On our last day, we stopped by Edinburgh Hill. This was our ship’s first time ever checking out this spot, and it felt like a fitting end – I got to admire some of nature’s best brutalist architecture. I don’t think I’ll ever forget the electric blue water lapping against those black, hexagonal basalt columns (formed by an ancient lava flow – SO COOL).

As we sailed out, wildlife continued to surround our ship; our captain would make announcements when a pod of Orcas or a few Humpbacks had decided to hang out alongside us for a bit. With my binoculars, I could see seals lounging on icebergs. It was heartbreaking to leave it behind. (Coincidentally, the Drake Shake was actually worse on the way home, but the contents of my stomach remained firmly intact. Finally got those sea legs after all, I guess!)

Back To Ushuaia

After 50 hours of sailing, we made it back to Ushuaia, the home to the Tierra del Fuego National Park. I feel like I need to reiterate here: I have not, historically, been an outdoor gal. I like the inside! But this took my breath away. As we drove through winding roads and forests toward the entrance, we passed hundreds of wild horses and tons of vegetation I’d never seen before. The kicker?

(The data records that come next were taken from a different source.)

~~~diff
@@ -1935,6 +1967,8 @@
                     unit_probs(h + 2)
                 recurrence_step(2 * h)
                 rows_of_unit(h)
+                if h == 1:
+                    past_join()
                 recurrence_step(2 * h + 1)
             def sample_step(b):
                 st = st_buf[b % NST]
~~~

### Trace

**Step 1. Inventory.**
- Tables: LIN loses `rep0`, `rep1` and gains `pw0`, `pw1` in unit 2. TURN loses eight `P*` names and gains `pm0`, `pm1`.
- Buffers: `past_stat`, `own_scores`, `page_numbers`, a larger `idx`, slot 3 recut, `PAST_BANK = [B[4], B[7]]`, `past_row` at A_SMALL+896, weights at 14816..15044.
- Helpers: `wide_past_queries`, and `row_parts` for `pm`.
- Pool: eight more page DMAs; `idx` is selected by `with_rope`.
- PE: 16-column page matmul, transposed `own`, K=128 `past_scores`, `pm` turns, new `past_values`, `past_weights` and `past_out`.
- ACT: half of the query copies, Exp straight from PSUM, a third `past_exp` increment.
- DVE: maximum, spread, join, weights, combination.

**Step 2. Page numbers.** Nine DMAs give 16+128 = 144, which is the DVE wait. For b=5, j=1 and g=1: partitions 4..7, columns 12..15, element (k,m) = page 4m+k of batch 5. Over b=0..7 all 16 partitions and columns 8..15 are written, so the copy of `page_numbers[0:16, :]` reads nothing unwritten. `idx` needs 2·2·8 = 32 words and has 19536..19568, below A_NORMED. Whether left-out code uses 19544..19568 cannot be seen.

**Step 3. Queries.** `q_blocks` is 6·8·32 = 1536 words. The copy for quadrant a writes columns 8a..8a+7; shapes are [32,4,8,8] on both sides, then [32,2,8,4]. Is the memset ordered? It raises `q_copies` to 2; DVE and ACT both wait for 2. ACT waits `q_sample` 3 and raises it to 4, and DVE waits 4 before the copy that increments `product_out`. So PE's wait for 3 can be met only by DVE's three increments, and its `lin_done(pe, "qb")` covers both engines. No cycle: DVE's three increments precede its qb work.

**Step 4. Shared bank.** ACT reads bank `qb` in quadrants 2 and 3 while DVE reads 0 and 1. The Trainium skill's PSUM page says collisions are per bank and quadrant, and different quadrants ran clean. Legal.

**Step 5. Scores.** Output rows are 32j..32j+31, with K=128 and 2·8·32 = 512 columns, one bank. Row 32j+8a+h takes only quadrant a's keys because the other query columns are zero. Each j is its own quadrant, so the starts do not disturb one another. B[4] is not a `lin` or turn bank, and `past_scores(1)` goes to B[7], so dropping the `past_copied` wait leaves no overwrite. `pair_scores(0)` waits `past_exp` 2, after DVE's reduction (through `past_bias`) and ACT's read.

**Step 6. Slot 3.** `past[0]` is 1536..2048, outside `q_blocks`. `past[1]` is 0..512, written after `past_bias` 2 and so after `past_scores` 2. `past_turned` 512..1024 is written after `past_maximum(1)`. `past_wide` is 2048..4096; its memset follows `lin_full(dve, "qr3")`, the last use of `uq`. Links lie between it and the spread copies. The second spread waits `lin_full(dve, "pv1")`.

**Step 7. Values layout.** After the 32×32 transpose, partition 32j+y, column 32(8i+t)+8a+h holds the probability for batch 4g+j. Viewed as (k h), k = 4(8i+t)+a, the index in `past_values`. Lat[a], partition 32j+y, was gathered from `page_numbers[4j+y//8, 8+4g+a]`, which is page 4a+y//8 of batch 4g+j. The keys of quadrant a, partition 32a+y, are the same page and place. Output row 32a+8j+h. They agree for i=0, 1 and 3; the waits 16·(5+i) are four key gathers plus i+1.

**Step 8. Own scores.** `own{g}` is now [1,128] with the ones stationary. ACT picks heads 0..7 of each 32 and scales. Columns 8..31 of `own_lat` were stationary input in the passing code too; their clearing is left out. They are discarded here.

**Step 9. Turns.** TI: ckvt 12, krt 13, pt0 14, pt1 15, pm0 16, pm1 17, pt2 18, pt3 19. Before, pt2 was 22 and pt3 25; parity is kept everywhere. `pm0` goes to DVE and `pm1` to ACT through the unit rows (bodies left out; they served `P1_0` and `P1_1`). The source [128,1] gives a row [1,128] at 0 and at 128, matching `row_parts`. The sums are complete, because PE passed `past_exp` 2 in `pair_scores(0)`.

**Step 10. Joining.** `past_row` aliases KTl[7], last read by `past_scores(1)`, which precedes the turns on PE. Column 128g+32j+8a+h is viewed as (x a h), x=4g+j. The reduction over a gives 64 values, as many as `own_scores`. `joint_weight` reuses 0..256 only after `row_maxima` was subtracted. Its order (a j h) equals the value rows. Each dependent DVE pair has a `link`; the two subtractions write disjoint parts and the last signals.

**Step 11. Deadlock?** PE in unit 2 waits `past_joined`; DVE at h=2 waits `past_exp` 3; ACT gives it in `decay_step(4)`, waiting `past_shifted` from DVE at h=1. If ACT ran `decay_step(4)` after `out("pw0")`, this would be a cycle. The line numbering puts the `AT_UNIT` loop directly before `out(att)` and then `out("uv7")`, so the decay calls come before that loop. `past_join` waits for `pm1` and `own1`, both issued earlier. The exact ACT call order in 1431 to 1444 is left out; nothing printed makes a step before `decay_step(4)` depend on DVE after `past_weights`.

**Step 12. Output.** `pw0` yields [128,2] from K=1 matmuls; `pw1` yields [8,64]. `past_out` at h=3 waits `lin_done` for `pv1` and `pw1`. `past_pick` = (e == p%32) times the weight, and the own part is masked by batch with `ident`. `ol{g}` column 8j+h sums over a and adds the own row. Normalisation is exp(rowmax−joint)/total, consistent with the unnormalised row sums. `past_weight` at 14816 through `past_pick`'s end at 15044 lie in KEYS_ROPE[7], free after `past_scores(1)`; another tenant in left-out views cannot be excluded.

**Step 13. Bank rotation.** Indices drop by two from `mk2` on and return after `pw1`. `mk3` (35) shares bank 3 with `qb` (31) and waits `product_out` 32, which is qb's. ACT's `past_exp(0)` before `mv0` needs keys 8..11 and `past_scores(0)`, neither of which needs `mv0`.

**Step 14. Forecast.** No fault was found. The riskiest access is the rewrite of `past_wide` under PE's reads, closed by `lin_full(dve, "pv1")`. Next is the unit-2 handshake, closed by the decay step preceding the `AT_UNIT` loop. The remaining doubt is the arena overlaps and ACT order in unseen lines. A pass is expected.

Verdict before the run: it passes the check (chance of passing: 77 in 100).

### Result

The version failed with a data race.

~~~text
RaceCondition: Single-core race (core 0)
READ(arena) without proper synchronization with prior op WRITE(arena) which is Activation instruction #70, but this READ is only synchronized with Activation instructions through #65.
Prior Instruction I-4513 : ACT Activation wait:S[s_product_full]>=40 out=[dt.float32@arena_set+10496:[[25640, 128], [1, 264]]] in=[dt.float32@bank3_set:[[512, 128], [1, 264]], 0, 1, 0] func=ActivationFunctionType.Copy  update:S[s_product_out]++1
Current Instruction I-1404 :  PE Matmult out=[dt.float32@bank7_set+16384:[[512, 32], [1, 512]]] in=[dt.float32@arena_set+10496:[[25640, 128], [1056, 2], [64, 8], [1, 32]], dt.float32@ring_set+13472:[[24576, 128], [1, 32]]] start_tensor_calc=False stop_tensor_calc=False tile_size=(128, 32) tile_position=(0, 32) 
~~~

Immediately after entering the park on foot, we stumbled upon this family of wild horses (with a baby in tow!). They were so calm and unbothered by our human presence, going as far as to lay down and rest in front of us. It was a final pull of the heartstrings: our world really could have looked so much different had our recent ancestors prioritized the collective over the self. We’re in so deep now – I literally saw our planet decaying in real time! – and these glimpses of a harmonious, peaceful world make our current reality all the more disheartening.

The Overview Effect

Astronauts talk a lot about this idea of the overview effect – the feeling they got when they saw the world from space the first time. It’s hard to describe. Some mention a sense of awe, or an understanding of infinity, or a feeling of connection with the planet. And I’m going to be real: I did not go into this trip expecting to come out with a fundamentally shifted view of the world – but that’s what happened. When we landed in Philadelphia, I felt a real sense of loss looking out the window at the brown water and refinery equipment – things I’ve never really absorbed until now, having written them off as realities of city living.

Joni Mitchell had the right idea when she penned Big Yellow Taxi: “you don’t know what you got til it’s gone.” But honestly, I think I’d take that a step further – I didn’t know what I had until I saw it with my own two eyes. I couldn’t know – it was so much more spectacular than any video or photograph could have ever conveyed to me. But now, I’m so thankful that I do. In the weeks since my return, I’ve felt something similar to the overview effect – a newfound hyperawareness of my impacts on the world around me, as well as an increased appreciation for the small, beautiful parts of my neighborhood. Was it worth it? ABSO-FREAKIN’-LUTELY.